Also, a quick literature search turned up the following papers and a book as a source of ideas and starting points for further investigation. The paper on legged robot motion planning may be especially useful as it discusses several motion planning strategies.
Reading Suggestions
Steven Michael LaValle (2006). Planning Algorithms, Cambridge University Press.
Kris Hauser, Timothy Bretl, Jean-Claude Latombe, Kensuke Harada, Brian Wilcox (2008). "Motion Planning for Legged Robots on Varied Terrain", The International Journal of Robotics Research, Vol. 27, No. 11-12, 1325-1349,
DOI: 10.1177/0278364908098447
Guilherme N. DeSouza and Avinash C. Kak (2002). "Vision for Mobile Robot Navigation: A Survey", IEEE Transactions on Pattern Analysis and Machine Intelligence, Vol. 24, No. 2, February, pp 237-267.
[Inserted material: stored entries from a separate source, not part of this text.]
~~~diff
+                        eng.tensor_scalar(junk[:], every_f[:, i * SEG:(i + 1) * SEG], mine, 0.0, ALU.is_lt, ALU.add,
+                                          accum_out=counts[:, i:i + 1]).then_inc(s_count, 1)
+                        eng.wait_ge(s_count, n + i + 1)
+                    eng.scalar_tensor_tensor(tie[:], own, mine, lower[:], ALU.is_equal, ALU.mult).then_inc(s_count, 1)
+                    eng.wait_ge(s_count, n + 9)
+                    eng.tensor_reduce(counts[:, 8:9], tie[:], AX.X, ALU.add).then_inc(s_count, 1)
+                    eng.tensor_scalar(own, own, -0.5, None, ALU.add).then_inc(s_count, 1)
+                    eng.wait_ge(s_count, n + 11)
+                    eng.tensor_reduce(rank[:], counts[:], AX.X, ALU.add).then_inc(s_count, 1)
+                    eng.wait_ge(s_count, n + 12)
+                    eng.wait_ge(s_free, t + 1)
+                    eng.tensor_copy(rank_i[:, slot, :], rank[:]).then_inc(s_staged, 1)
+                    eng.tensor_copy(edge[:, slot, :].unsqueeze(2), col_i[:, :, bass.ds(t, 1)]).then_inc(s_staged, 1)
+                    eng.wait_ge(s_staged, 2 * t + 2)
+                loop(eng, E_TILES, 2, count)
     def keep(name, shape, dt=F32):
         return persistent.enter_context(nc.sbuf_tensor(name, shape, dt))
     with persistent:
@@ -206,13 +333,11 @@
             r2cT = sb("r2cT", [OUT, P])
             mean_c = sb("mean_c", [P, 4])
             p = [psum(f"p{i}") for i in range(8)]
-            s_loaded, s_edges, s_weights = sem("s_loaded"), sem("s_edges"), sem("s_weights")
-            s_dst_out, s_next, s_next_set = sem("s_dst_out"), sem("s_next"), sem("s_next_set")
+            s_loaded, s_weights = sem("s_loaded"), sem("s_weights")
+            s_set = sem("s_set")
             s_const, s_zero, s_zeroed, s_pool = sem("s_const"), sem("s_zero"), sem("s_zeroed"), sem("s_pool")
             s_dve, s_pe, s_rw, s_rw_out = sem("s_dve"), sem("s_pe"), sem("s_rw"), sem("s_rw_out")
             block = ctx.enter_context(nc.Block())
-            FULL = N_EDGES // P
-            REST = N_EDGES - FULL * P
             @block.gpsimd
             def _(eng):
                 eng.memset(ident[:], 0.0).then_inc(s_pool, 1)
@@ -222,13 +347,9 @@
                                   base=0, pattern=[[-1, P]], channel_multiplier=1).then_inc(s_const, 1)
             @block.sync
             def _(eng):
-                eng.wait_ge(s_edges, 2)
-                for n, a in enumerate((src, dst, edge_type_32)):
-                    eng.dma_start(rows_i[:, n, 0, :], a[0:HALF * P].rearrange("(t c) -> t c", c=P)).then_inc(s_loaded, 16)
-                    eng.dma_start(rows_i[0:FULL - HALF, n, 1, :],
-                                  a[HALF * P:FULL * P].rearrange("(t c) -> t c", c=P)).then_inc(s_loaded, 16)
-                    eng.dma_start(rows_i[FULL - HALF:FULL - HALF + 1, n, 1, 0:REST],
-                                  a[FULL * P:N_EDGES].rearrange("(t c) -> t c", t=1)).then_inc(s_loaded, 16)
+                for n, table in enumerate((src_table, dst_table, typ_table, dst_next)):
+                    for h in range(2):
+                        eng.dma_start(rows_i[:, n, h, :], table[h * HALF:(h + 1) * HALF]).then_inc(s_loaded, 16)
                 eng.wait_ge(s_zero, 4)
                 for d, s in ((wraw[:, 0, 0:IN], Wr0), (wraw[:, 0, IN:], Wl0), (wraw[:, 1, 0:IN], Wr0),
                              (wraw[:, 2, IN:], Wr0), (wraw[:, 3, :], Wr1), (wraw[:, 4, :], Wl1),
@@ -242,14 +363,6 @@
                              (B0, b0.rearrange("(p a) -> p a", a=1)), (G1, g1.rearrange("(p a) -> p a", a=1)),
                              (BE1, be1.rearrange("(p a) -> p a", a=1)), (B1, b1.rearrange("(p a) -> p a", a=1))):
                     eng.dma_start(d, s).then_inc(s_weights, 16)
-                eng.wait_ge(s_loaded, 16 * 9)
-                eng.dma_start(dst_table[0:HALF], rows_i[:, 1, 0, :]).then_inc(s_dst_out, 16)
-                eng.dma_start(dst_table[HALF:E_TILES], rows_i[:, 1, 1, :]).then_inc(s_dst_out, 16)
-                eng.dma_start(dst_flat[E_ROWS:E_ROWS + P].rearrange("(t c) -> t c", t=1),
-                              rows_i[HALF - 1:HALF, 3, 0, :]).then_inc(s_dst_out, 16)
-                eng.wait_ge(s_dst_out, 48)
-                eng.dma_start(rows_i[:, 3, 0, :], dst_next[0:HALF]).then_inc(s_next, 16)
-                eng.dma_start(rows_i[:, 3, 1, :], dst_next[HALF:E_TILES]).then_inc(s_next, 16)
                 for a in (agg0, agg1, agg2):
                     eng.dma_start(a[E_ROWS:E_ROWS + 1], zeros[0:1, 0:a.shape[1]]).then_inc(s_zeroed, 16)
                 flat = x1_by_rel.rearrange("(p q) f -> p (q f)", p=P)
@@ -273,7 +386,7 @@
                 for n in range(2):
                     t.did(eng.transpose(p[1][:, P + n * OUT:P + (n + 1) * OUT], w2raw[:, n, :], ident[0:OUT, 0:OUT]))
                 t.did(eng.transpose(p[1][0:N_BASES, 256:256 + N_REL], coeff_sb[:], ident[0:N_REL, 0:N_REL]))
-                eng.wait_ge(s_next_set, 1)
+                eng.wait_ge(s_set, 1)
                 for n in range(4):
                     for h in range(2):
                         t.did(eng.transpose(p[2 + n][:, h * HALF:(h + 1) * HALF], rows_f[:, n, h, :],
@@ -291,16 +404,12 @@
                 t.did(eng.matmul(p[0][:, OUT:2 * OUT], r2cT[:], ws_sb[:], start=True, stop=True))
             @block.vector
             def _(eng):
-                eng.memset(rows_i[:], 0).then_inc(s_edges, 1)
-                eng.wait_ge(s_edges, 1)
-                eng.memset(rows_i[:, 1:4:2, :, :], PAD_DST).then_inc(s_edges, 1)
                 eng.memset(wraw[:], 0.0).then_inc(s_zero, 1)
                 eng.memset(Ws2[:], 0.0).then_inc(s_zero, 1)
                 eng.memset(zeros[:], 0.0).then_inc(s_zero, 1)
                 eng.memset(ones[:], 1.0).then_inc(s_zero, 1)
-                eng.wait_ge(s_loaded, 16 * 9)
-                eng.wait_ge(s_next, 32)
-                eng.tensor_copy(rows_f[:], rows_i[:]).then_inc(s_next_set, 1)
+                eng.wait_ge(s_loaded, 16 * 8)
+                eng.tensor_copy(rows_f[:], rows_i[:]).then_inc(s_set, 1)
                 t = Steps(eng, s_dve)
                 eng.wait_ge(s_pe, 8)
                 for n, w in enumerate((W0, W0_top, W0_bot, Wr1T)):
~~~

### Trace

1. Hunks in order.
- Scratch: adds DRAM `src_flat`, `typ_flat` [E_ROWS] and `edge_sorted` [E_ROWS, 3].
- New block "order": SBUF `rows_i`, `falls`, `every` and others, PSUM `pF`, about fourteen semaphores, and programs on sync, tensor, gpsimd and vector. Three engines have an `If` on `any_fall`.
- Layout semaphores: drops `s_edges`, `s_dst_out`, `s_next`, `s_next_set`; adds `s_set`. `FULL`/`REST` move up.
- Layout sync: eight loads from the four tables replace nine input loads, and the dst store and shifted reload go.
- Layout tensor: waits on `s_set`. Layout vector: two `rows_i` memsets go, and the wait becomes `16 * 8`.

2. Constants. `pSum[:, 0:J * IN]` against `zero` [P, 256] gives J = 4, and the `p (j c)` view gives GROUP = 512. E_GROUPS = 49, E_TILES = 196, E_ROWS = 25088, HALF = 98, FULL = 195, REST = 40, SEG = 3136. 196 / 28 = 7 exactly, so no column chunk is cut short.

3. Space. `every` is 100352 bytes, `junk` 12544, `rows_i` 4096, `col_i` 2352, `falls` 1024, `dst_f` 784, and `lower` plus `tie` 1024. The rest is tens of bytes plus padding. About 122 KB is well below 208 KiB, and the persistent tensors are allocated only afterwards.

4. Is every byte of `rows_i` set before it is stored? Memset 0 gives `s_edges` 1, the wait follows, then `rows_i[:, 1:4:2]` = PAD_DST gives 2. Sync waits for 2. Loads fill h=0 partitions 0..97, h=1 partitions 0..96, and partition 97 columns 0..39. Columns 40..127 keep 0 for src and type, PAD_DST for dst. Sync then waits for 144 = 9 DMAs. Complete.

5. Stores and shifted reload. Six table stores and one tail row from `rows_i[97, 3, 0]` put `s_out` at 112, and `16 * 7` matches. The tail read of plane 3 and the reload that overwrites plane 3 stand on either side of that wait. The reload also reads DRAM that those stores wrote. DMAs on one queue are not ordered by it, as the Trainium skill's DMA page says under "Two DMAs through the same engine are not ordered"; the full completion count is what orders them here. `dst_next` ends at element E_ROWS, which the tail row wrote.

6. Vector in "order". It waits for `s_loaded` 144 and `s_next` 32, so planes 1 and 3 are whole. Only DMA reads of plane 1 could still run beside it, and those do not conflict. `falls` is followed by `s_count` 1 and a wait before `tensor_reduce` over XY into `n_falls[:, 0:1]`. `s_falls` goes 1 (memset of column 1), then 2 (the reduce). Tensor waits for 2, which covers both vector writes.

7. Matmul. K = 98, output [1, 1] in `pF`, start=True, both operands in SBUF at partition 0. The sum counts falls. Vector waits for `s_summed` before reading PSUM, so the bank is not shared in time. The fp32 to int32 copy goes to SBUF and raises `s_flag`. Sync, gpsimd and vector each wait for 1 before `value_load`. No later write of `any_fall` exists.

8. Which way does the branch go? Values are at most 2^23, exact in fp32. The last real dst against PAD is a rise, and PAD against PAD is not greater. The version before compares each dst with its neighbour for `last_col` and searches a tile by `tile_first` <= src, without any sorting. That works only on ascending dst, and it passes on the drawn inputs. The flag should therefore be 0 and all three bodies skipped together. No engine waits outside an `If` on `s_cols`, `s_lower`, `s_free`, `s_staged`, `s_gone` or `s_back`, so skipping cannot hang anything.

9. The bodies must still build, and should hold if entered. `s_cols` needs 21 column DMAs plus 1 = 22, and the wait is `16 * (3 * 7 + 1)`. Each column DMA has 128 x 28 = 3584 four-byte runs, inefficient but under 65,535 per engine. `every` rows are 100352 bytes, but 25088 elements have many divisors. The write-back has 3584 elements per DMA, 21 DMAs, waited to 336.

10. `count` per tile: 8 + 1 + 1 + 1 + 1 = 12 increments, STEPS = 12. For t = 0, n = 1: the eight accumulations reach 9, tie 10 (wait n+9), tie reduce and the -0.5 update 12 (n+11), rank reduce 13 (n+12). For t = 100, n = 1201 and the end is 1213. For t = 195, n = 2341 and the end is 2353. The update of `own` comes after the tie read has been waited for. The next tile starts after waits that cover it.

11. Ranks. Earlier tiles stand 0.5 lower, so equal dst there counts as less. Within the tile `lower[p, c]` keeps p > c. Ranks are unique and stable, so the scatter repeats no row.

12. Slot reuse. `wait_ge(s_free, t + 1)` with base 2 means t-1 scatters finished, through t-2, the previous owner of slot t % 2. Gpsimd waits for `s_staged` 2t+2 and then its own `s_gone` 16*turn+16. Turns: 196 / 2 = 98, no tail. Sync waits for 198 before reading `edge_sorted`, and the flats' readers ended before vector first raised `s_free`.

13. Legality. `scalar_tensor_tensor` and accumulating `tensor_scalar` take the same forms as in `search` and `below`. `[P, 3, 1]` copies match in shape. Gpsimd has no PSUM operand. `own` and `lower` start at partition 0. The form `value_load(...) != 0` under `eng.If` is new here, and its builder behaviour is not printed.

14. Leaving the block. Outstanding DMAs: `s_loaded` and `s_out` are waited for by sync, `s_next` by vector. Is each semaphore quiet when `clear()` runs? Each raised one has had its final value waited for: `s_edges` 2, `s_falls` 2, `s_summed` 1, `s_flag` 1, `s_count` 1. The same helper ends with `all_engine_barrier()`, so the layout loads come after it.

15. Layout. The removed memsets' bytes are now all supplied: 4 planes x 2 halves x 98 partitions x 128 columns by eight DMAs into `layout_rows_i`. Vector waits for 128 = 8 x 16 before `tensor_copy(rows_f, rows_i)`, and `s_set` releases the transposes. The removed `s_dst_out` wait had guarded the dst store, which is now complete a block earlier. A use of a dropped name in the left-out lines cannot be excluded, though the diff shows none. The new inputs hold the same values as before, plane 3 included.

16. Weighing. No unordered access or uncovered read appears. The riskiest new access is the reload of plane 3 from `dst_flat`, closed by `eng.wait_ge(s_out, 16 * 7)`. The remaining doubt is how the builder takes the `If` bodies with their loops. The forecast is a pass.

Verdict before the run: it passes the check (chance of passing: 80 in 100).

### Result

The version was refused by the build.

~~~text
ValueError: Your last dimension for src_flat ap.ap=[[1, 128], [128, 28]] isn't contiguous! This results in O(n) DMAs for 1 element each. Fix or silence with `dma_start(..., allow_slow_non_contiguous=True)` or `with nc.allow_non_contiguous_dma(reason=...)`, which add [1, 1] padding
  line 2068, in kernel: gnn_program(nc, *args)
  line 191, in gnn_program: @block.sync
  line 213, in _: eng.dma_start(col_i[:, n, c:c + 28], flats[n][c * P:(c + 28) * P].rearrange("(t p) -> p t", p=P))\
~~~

Why not test the behaviors against a randomized bumpy terrain? Just set the parameters of the GA so that it's a little forgiving, and won't condemn a behavior for one or two failures.
You have two problems:
Bipedal locomotion without senses is very difficult. I've seen good robotic locomotion over rough terrain without senses, but never with only two legs. So the best solution you can possibly find this way might not be very good.
Running a GA is as much art as science. There are a lot of knobs you can turn, and it's hard to find parameters that will allow novelty to grow without drowning it in noise.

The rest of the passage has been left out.